Available data below:
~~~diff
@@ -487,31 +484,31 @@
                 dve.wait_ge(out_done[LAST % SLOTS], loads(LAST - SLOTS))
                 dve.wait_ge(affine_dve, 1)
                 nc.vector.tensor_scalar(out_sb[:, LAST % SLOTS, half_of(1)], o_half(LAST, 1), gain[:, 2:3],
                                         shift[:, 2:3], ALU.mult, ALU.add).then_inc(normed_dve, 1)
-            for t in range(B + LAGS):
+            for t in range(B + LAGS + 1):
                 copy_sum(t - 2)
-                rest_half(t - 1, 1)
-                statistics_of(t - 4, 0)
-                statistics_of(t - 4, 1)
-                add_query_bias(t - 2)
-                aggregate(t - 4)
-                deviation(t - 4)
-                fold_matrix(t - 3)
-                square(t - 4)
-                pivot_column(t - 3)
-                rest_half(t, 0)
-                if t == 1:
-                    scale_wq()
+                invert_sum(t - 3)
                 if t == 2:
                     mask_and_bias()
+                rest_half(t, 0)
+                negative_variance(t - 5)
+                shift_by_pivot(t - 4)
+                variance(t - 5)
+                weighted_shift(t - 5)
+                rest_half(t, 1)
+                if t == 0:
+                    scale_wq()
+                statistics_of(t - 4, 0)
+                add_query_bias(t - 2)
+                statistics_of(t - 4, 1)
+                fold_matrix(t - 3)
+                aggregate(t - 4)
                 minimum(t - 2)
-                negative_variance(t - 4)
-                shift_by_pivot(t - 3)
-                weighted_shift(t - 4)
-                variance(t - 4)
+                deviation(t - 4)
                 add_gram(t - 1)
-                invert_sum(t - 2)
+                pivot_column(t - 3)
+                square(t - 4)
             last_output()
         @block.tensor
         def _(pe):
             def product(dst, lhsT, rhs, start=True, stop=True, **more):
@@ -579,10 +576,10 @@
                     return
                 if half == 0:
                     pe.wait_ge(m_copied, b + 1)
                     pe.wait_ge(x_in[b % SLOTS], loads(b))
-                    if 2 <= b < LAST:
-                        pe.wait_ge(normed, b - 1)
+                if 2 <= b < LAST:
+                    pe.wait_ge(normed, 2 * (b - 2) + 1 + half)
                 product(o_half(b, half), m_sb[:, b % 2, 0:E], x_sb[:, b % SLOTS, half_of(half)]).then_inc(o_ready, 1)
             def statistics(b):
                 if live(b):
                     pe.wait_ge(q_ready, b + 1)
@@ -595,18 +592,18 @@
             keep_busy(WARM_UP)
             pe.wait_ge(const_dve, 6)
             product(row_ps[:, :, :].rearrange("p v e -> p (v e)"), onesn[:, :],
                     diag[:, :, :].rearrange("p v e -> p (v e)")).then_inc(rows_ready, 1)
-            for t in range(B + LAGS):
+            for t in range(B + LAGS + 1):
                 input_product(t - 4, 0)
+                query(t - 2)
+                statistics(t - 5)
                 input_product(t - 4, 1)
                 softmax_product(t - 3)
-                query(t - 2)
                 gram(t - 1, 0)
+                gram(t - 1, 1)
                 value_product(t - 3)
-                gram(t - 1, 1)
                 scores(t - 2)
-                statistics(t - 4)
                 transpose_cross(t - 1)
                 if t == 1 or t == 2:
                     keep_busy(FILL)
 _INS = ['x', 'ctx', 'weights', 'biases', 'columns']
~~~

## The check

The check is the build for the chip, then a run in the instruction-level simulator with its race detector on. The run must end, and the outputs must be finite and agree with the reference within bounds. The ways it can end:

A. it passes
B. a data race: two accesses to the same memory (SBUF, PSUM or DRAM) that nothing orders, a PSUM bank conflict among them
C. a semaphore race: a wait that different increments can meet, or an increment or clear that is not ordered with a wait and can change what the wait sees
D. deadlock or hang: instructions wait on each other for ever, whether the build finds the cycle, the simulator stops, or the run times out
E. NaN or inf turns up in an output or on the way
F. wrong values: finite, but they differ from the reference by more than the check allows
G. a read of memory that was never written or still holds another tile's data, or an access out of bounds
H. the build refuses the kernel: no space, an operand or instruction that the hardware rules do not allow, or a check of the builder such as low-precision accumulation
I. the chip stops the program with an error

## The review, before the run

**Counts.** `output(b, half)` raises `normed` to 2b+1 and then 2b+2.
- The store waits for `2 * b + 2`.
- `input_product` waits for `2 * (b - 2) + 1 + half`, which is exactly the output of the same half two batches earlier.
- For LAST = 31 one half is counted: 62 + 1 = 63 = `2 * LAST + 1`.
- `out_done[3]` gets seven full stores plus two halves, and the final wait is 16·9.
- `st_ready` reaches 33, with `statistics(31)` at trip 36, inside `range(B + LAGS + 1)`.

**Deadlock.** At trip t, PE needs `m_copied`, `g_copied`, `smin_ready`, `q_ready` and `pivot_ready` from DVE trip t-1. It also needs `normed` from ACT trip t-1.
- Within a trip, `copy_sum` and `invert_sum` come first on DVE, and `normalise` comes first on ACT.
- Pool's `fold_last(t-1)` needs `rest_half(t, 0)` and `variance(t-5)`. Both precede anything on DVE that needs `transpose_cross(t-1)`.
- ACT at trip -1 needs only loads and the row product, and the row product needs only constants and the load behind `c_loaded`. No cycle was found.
End of Available data.
Exercise details:
Reproduce every line in the data that has the word "more" in it.

Reply:
             def product(dst, lhsT, rhs, start=True, stop=True, **more):
F. wrong values: finite, but they differ from the reference by more than the check allows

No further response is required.